Maar nomaden trekken verder. Vandaag bezochten we Collioure en
nu slapen we ‘wild’ bij de haven van Argelès-Sur-Mer. Vanuit
onze Mus zien we het groene en rode licht van de haveningang
pinken.
Leucate
10 november 2012
Onze herfstvakantie is dit jaar vooral relaxen in het zachte
zuiden, niet te ver van België. We slenteren in de Languedoc van
de ene plaats naar de andere. Waar we ons goed voelen blijven we
nachtje langer, zeker als er wat te wandelen valt. Gruissan
kreeg van ons een paar sterren: bootjes kijken, klimmen naar de
kasteelruïne boven het oude stadje, wandelen naar het
schiereiland van de cabanes (paalwoningen) en… een mooi gelegen
camperplaats met warme douches.
Nu staan we in Leucate, ook niet mis. Overdag kan de deur open
zodat we de musjes tot vlak voor onze Mus kunnen lokken met
broodkruimels. We amuseren ons daar geweldig mee. Een halve
baguette hebben ze al weggepikt. En Leo ontdekte dat ze geplette
kattenbrokjes ook een lekkernij vinden. Voor de rest kijken we
naar de golven, drinken een glaasje wijn, lezen wat en we
klommen ook tot op de kaap. Als ’s avonds de surfers weg zijn
hebben we het strand voor ons alleen. Geen geluiden, alleen de
branding.
Gruissan
7 november 2012
Dinsdag deden we een trektocht door de Camargue, maar niet op
eigen benen. Leo had me zover gekregen een ‘Promenade a cheval’

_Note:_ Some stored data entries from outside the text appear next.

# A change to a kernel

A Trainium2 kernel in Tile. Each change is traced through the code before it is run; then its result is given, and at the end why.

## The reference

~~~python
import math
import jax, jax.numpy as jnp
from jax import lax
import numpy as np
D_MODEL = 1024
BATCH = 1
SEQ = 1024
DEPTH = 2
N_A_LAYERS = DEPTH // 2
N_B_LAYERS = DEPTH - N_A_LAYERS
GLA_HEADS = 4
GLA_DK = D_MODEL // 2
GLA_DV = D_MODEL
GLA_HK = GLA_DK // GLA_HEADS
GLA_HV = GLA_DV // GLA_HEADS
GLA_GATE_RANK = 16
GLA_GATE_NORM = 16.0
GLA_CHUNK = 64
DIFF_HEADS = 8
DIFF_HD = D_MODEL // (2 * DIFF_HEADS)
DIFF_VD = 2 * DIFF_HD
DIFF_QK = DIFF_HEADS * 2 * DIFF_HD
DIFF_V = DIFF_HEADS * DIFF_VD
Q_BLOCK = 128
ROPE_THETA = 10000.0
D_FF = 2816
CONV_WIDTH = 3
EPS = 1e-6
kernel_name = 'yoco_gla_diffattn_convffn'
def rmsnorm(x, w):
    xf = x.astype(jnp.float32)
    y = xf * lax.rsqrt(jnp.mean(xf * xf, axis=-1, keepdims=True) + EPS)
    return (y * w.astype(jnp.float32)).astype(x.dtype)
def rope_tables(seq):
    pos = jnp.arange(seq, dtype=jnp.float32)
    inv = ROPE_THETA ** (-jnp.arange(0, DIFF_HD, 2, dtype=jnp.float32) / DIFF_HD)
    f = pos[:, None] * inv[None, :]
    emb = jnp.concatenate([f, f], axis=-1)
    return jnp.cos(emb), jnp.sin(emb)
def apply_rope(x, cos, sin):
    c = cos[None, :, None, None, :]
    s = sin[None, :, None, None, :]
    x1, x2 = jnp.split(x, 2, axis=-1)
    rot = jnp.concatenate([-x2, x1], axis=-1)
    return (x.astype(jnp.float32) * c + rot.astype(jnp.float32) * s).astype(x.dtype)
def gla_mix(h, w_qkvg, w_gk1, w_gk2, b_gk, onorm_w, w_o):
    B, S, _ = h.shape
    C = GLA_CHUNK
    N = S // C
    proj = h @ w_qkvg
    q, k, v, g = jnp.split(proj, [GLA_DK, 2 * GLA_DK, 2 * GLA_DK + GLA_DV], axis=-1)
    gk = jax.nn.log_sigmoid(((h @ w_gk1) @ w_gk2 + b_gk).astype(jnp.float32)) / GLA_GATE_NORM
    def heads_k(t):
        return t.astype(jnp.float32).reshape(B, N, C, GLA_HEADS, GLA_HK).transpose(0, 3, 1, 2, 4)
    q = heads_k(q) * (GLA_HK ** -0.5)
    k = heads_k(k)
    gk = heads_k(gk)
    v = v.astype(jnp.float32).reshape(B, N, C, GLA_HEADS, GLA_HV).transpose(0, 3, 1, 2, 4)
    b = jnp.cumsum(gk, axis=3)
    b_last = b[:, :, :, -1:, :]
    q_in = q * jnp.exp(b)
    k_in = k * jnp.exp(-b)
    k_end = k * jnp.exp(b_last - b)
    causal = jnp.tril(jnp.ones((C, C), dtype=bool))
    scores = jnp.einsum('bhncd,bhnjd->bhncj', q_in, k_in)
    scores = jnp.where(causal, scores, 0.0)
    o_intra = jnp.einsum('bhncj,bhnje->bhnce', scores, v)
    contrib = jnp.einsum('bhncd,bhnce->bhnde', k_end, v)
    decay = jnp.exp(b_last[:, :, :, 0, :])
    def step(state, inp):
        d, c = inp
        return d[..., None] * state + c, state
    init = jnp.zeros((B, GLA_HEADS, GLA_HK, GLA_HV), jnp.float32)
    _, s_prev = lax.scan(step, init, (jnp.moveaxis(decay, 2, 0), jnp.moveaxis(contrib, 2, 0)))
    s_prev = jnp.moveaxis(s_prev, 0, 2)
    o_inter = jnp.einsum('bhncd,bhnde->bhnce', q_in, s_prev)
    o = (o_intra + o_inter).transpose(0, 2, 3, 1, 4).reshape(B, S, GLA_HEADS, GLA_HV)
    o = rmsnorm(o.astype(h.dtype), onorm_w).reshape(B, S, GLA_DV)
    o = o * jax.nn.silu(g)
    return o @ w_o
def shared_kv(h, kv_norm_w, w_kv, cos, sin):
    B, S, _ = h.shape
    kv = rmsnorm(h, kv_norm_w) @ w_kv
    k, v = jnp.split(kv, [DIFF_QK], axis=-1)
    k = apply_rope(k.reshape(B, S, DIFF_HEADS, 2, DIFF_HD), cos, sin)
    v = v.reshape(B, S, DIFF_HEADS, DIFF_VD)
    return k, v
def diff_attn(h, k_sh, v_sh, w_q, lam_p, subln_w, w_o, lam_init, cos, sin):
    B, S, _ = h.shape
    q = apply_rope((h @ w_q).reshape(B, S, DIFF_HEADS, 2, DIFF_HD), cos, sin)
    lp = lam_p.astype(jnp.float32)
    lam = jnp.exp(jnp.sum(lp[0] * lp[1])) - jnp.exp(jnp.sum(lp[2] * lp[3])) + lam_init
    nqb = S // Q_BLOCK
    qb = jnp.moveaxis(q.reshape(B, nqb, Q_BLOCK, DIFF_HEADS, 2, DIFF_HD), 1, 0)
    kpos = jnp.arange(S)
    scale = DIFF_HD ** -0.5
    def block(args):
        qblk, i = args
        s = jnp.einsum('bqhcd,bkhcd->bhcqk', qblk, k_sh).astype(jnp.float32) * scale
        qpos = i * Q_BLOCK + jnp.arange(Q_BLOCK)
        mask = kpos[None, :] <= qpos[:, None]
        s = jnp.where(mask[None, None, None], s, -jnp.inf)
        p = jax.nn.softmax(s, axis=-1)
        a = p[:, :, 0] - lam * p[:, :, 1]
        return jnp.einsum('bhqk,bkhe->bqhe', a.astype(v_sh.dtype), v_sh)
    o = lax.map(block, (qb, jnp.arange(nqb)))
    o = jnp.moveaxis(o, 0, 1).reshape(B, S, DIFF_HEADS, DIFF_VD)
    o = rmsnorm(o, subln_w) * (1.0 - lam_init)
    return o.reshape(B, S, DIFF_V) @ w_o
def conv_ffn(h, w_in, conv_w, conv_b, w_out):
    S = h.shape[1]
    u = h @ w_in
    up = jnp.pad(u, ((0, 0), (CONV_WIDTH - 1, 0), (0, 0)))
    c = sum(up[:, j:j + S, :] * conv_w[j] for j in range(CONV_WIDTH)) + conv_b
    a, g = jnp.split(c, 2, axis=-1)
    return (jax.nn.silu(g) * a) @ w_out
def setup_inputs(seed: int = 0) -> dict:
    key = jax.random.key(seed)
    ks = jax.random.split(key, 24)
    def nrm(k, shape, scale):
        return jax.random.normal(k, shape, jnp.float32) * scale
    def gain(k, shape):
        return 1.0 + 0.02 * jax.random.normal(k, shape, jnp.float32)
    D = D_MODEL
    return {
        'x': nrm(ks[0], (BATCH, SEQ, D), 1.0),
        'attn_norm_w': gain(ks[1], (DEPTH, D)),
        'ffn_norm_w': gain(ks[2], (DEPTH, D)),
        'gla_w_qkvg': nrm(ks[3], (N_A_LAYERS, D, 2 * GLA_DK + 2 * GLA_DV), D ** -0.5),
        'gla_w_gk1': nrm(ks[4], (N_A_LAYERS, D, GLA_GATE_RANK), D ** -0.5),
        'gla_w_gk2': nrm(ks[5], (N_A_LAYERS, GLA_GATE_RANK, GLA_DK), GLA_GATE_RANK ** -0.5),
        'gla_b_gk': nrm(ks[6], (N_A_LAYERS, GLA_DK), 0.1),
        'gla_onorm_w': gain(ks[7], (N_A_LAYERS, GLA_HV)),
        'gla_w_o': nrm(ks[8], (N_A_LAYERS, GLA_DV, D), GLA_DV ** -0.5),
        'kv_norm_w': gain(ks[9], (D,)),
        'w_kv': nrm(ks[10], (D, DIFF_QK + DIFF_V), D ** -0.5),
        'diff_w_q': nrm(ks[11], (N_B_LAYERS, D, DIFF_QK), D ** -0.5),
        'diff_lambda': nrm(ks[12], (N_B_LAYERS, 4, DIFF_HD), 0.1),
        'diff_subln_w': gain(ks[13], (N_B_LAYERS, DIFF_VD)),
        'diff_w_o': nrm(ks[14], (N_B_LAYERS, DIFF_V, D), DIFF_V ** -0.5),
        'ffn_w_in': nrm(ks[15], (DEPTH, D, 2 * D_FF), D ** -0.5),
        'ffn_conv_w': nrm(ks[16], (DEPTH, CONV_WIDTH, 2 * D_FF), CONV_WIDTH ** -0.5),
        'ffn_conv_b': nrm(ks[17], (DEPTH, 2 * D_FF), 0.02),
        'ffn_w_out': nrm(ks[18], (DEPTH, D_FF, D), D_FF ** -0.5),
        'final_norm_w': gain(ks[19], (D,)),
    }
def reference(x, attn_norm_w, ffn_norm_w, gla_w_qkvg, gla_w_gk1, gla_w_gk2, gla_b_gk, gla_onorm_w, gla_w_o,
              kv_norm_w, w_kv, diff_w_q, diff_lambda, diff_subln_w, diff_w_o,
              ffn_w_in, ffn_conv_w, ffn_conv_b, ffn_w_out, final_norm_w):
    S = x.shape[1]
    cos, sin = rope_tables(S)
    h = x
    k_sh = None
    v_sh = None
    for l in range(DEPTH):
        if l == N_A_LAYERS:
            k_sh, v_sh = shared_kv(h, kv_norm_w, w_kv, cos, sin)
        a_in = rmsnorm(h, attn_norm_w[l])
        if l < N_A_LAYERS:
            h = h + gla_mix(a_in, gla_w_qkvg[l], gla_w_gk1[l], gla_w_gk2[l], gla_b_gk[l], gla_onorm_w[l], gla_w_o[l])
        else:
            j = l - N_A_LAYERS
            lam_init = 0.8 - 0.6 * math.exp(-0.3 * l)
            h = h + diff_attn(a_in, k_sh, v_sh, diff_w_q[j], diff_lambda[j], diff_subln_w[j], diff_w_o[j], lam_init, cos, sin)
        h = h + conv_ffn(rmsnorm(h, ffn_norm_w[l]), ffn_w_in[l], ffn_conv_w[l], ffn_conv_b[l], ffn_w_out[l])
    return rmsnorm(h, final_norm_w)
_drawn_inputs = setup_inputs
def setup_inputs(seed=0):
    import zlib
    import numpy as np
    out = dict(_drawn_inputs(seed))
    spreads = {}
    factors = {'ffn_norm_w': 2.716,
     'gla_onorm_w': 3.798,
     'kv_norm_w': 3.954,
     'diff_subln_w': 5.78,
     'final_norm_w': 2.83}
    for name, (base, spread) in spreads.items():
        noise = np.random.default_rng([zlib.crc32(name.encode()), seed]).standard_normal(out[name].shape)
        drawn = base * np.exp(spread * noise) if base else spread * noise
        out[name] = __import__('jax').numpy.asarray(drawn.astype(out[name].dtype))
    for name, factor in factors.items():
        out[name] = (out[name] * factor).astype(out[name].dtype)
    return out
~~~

te doen. Bij de inschrijving vroeg men naar onze ervaring. Geen!
Pas de problème. Voor de tocht van 1 uur waren we wel te laat en
dus werd het eentje van 2 uur. Eén begeleidster voorop,
daarachter Leo op Gauloise, dan ik op Napoleon en na mij nog
drie onervaren ruiters. Toen de paarden zich in beweging zetten
vroeg Leo nog waar de ‘start’ en ‘stop’ knop zaten. Maar we
moesten helemaal niets doen, de paarden zouden braafjes op
een rij de gids volgen. Tot we bij het eerste struikgewas
kwamen, de gids stapte verder maar onze paarden gingen eigenwijs
de struiken in en begonnen te eten. “Laat ze niet eten, kom in
een rij!” Net alsof wij wisten hoe we dat moesten doen.
We liepen drie kwartier door moerassen, door zand, modder, water
en langs bossen. Buiten het feit dat Leo z’n portefeuille op de
grond viel, verliep alles vlot. Dan liepen we drie kwartier
langs de zee. Dat was best impressionant en spannend want er
lagen bergen opgewaaid zand met daartussen waterpartijen. Bergaf
deed Napoleon het altijd heel voorzichtig en als we bergop
moesten liepen de paarden even. Soms zakten ze met hun hoeven
diep in het zand en soms waadden ze tot aan hun knieën door het
zoute water. De mistral deed het spatwater meters wegvliegen.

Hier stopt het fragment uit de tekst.